Unlike what the public is hoping for, ending criminality in the police is not the President’s biggest concern
COMMENT | JOSEPH WERE | Following recent revelations of shocking criminality in the Uganda Police Force, Inspector General Kale Kayihura’s number is up it appears. Equally feeling the chill wind must be President Yoweri Museveni who must make at least three serious decisions regarding the force’s politics, loyalty, and budget.
Museveni knows that 90 percent of police officers are not criminals, although the tiny 10 percent pollutes the air so badly that it is difficult to sniff the strawberry from the garlic.
However, although the recent arrest of Kayihura’s ally; one Abdullah Kitata, the obnoxiously noisy leader of the so-called Boda-Boda 2010 gang set off a heavy stench, treating the other security agencies like the Internal Security Organisation (ISO) and the Chieftaincy of Military Intelligence (CMI) which were dreaded names in previous years as angels is a mistake. Their current leaders; including Security Minister Henry Tumukunde, CMI boss Abel Kandiho and ISO boss Bagyenda Kaka cannot be anti-criminality altar boys.
The police entanglement with the underworld has tainted Kayihura’s image and that of the police so badly that they need to be scrubbed using a very strong brush and a detergent that is ten times stronger than JIK. But Museveni knows that Ugandans have short memories and he has long term plans.
While many people are surprised at the level of police criminality, Museveni possibly is not.
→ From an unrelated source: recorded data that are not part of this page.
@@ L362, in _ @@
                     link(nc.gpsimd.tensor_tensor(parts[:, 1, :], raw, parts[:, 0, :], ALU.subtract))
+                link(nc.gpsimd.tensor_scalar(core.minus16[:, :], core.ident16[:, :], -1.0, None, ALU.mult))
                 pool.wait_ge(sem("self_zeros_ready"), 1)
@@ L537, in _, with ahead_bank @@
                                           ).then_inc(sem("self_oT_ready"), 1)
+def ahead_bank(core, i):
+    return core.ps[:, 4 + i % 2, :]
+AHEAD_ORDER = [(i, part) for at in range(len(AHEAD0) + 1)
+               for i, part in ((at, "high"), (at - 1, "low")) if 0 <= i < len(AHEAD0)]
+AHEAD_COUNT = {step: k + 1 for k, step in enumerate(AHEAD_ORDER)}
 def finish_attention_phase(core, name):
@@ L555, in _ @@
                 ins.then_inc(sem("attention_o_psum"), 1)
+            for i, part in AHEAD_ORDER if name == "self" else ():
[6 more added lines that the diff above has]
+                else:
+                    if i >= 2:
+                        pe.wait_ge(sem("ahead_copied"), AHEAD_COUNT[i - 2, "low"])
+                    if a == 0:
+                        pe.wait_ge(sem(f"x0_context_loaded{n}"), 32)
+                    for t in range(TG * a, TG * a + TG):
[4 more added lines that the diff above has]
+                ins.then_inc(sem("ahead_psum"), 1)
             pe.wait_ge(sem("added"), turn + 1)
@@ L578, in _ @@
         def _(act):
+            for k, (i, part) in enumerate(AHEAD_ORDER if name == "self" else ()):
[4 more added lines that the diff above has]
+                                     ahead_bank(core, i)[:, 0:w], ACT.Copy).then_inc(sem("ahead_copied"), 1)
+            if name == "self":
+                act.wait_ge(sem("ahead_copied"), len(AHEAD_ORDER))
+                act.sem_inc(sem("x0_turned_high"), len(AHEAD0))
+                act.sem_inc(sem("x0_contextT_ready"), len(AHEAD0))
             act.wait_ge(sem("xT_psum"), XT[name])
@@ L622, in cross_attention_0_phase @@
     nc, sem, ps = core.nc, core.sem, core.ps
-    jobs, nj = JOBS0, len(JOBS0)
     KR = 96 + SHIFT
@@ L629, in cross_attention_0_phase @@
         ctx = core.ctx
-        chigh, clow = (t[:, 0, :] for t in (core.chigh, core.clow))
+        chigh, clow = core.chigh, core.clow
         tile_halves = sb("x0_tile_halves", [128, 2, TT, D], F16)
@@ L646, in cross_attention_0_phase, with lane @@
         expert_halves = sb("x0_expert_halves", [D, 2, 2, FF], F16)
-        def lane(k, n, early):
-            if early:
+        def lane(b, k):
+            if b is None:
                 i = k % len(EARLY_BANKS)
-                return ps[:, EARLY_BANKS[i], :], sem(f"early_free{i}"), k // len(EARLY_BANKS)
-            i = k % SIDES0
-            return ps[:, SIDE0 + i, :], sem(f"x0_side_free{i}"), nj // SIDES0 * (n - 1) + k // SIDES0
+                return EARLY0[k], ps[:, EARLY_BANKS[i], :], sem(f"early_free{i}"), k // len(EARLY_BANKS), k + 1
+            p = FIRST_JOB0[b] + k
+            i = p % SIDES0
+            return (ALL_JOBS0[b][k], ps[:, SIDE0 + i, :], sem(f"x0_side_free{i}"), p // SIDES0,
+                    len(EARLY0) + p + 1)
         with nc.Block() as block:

So while many commentators are focusing on how to end the criminality, Museveni most likely isn’t.
The view that Ugandan police stations are dens of criminals might be news to many but not Museveni. His intelligence network has furnished him with even the scariest bits; that the police are hiring out guns to criminals, aiding drug, ivory, and human traffickers, and using fake charges in extortion rackets and torture and killing suspects.
Museveni must have seen a video that aired recently of policemen battering an NBS TV journalist reporting on criminals who confess to be police collaborators in crime. One collaborator, ex-convict Paddy Sserunjoji alias Sobi, in December shook airwaves when he confessed on TV to killing people. Another criminal had told IGP Kayihura the same thing at a suspects’ parade at Katwe police station in Kampala before he was ordered to shut up. Police collusion with the kiboko squad, Kifeesi and other goons is well documented. Museveni said as much after the murder of then AIGP Felix Kawesi.
So police criminality is not news to Museveni. He could have acted already if it was his main concern. Instead, he must be devising a strategy that ensures the force remains a political tool of his government, that the army of boda-boda and other urban youth remain firmly loyal to NRM, and that the Shs530 billion budget of the police force does mainly NRM work. If Tumukunde, Kandiho, Kaka, or anyone else can guarantee these three items for Museveni, they will oversee the police.
Museveni is not focusing on merely removing Kayihura because that is simplistic and will not solve the problem. That is because Kayihura is a problem only operationally. Even here, the bigger problem is systemic, and a result of our society and politics. For Museveni, Kayihura is politically impeccable.
So Museveni will calculate that generally speaking, removing a police boss like Kayihura per se does not solve operational problems because the patterns of criminality in the Uganda Police force can be seen all over the world; from London to New York, Brazil to Mexico, Egypt to South Africa, and Nigeria. In fact, compared to others, the criminals in the Uganda police are babies.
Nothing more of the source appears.